今シーズン、全日本スーパーフォーミュラ選手権で活躍中の岩佐歩夢(TEAM MUGEN)。レッドブルの育成ドライバーとして4月のF1日本グランプリではビザ・キャッシュアップRBフォーミュラ1チーム(RB)からFP1に参加するなど、F1のプログラムと並行しながらシーズンを戦っている。
そんな岩佐だが、第3戦SUGOが終わった後に、自身の公式Xでイギリスに向かう投稿や、レッドブルのファクトリー外観を撮影した投稿がされ、一部ファンの間では「これは何か匂わせなのか?」というような憶測も飛び交っていた。
カメラ沼へ一直線/Jujuの“気遣い”/ドキドキのペペロンチーノetc.【SF富士テストメディアデー・ダイジェスト】
富士で行われたスーパーフォーミュラ公式テストで確認してみると、彼にとって「今年のF1における役割」であるシミュレーターサポートの仕事だったという。
「いわゆる『フライデーサポート』と言われているのですけど、現地のサポートをシミュレーターで行うというもので、基本的に金曜日にやることが多いです」と岩佐。

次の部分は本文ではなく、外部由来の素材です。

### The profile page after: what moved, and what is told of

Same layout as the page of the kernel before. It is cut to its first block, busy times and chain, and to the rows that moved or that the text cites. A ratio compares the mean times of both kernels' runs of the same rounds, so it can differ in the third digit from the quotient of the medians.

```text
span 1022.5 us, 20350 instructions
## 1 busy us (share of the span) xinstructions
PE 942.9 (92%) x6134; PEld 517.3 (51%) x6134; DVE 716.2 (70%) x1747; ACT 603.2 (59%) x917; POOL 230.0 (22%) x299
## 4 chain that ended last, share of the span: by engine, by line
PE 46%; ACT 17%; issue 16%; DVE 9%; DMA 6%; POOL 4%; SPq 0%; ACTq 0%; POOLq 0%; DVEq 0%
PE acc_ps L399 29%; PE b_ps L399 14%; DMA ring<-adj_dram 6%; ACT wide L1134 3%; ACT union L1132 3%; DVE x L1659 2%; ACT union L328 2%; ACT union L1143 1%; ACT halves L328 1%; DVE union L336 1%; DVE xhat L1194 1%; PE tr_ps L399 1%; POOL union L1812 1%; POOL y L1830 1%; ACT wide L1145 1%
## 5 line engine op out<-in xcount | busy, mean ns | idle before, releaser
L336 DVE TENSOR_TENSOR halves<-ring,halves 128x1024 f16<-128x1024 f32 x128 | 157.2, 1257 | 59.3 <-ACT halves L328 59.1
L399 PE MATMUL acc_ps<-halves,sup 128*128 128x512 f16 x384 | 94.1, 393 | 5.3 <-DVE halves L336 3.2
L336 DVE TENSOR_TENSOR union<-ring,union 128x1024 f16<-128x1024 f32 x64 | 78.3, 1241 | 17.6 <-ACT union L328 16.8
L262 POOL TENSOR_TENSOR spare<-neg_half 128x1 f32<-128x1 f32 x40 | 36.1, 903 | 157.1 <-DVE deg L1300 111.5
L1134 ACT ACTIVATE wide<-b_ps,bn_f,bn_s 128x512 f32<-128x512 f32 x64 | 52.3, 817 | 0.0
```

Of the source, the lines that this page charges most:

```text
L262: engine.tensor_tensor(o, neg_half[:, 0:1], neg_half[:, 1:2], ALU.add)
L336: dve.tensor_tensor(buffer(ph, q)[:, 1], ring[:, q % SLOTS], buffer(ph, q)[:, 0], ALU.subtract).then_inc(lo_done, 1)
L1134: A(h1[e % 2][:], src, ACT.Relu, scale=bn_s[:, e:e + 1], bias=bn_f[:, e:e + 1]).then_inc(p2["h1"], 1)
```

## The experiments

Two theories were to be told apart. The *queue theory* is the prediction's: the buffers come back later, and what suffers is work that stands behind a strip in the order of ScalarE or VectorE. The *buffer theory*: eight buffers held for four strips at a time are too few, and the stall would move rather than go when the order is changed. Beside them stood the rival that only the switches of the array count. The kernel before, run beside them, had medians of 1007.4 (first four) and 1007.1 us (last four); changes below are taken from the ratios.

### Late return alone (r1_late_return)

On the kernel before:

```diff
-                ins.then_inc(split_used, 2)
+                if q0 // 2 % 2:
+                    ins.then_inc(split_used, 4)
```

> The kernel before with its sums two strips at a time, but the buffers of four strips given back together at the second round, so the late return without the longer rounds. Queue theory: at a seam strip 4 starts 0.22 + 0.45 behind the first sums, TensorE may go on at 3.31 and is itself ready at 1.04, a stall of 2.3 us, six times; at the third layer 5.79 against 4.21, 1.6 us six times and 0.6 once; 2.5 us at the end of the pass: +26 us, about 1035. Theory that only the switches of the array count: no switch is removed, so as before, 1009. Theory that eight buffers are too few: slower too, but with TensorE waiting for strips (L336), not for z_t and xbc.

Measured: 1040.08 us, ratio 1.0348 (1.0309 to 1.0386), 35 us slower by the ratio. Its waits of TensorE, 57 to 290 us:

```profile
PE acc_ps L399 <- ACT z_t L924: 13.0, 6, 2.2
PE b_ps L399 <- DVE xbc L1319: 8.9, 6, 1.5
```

F1では金曜日にFP1とFP2とセッションが行われ、各車がサーキットを走ってセットアップを進めていくが、その裏ではファクトリー側でもシミュレーター担当のドライバーとデータ解析チームが待機しており、現場から上がってきたリクエストに応じてシミュレーターテストを敢行。そのフィードバックを現場に返して、次のセッションでのセットアップ案などに取り入れられていくのだ。

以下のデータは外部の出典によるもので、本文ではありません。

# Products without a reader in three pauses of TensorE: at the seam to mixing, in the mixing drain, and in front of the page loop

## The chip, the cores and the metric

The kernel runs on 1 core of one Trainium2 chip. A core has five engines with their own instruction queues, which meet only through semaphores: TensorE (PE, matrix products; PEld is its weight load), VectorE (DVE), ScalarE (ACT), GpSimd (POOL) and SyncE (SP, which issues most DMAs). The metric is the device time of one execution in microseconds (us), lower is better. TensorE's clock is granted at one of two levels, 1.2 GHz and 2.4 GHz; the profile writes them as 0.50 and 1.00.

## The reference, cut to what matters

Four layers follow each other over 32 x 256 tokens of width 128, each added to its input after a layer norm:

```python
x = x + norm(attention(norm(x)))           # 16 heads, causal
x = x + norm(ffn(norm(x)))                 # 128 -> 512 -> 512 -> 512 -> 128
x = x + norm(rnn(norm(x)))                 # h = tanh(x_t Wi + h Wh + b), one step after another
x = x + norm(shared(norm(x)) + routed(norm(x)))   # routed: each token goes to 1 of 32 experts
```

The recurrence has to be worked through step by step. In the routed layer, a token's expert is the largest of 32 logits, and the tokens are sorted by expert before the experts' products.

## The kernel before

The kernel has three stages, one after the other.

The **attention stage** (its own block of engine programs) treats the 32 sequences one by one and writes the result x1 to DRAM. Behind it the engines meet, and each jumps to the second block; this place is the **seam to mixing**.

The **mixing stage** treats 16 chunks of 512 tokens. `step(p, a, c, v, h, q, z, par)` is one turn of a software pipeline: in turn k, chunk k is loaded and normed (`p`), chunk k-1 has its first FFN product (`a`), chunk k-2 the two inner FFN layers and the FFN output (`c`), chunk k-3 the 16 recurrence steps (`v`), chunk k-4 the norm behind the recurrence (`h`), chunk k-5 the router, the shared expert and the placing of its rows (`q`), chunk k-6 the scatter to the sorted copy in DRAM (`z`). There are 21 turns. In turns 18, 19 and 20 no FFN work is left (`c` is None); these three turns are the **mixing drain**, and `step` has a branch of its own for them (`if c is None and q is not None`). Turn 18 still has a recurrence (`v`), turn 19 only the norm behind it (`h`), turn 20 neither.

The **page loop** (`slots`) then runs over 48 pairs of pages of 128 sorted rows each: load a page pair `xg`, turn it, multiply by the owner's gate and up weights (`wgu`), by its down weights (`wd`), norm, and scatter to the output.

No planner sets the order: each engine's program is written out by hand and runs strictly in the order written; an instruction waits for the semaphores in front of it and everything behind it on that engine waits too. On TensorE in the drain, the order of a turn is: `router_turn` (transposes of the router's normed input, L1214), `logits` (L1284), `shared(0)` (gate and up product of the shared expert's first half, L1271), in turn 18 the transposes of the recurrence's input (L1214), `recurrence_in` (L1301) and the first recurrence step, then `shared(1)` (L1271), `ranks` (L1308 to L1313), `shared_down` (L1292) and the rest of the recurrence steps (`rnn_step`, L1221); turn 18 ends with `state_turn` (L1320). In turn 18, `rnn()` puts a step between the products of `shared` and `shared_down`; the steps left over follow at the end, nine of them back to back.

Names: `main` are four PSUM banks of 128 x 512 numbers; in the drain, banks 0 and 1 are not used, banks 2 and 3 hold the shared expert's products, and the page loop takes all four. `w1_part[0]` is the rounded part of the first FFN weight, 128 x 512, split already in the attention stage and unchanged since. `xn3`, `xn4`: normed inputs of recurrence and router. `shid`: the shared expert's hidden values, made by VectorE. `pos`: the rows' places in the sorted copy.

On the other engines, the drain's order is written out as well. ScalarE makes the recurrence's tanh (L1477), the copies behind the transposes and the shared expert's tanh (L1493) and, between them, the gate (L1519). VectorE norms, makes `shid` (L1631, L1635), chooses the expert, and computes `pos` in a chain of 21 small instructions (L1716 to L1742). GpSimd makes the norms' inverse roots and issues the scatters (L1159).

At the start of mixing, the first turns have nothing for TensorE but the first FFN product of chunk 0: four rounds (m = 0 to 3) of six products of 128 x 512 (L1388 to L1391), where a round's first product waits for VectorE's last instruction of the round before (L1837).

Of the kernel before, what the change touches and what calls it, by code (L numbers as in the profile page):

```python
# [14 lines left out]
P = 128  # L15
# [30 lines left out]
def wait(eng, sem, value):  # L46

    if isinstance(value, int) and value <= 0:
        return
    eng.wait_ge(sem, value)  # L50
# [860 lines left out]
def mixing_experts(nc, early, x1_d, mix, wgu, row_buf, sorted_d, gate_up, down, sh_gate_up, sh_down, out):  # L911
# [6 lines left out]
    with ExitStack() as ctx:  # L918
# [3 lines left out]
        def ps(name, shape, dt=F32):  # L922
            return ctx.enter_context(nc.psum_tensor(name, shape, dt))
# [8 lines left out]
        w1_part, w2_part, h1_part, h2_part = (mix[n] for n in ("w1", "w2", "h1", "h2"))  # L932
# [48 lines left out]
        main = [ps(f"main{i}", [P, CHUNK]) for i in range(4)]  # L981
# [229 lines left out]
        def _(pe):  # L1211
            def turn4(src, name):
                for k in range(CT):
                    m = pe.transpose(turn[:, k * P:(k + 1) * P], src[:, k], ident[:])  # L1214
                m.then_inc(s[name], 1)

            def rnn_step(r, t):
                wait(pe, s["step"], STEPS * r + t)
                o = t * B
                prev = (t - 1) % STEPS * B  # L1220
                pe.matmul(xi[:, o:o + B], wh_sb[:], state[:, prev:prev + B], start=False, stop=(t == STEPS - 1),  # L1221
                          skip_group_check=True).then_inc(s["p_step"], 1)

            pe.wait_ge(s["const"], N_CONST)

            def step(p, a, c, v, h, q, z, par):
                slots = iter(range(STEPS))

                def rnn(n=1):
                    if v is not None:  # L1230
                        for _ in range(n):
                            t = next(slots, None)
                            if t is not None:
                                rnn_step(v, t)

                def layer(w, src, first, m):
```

「リアルタイムで(現場でやっていることを)シミュレーターに反映させて何かを試すのではなくて、基本的には先のセッションで投入するテストアイテムを裏でやっているという感じです」と岩佐。シミュレーターで走り出すタイミングも、現場とやり取りしながらケース・バイ・ケースで対応することになるという。
「FP1の前から走り出す時もあれば、FP1が終わった後から動く時もありますし、セッション中に走り始めることもあって、そこは時と場合によりますね」
「その時のランプランによりますけど、基本的にはセッションの前後がメインになりますが、必要であればセッション中に走ることもあって、現場から『次のセッションでこれをテストしたい』ということで上がってきたものをシミュレーター側でテストするという形です。リアルタイムで(マシンの)変更に対してのサポートというわけではないです」
1日にシミュレーターで走る周回数も「時と場合による」そうだが、多い時はかなりの数のセットアップなどを試しているとのこと。
「ラップ数もそうですし、ラン数も多いです。セットアップとかでトライすることが多いので、あまりロングをやることはないですけど……周回数は結構走りますね」と岩佐は語る。
「そこで行ったテストに対してフィードバックをして、データと照らし合わせて良くなっているか悪くなっているか、使えるか使えないかを判断して実車に導入するか否かを判断しています」ということで、昨年のリアム・ローソンもそうだったが、岩佐が今年担っているシミュレーターサポートが重要な役割であるのは確かなようだ。
基本的にスーパーフォーミュラのレースやテストなどと日程が重なっていない時は、ヨーロッパに戻ってシミュレーターを担当するとのこと。「今年は、それがF1でのメイン担当になっています」と岩佐。
こうした経験はスーパーフォーミュラにも少なからず活きているようで、「もちろん、新たに学ぶことは多いですし、シミュレーター担当というところでのレッドブルやVCARB(RB)に対しての評価にもつながっていると思うので、シミュレーターはSFと同じように全力でやっていきたいなと思います」と、シミュレーターワークにも一層気合いが入っている様子だった。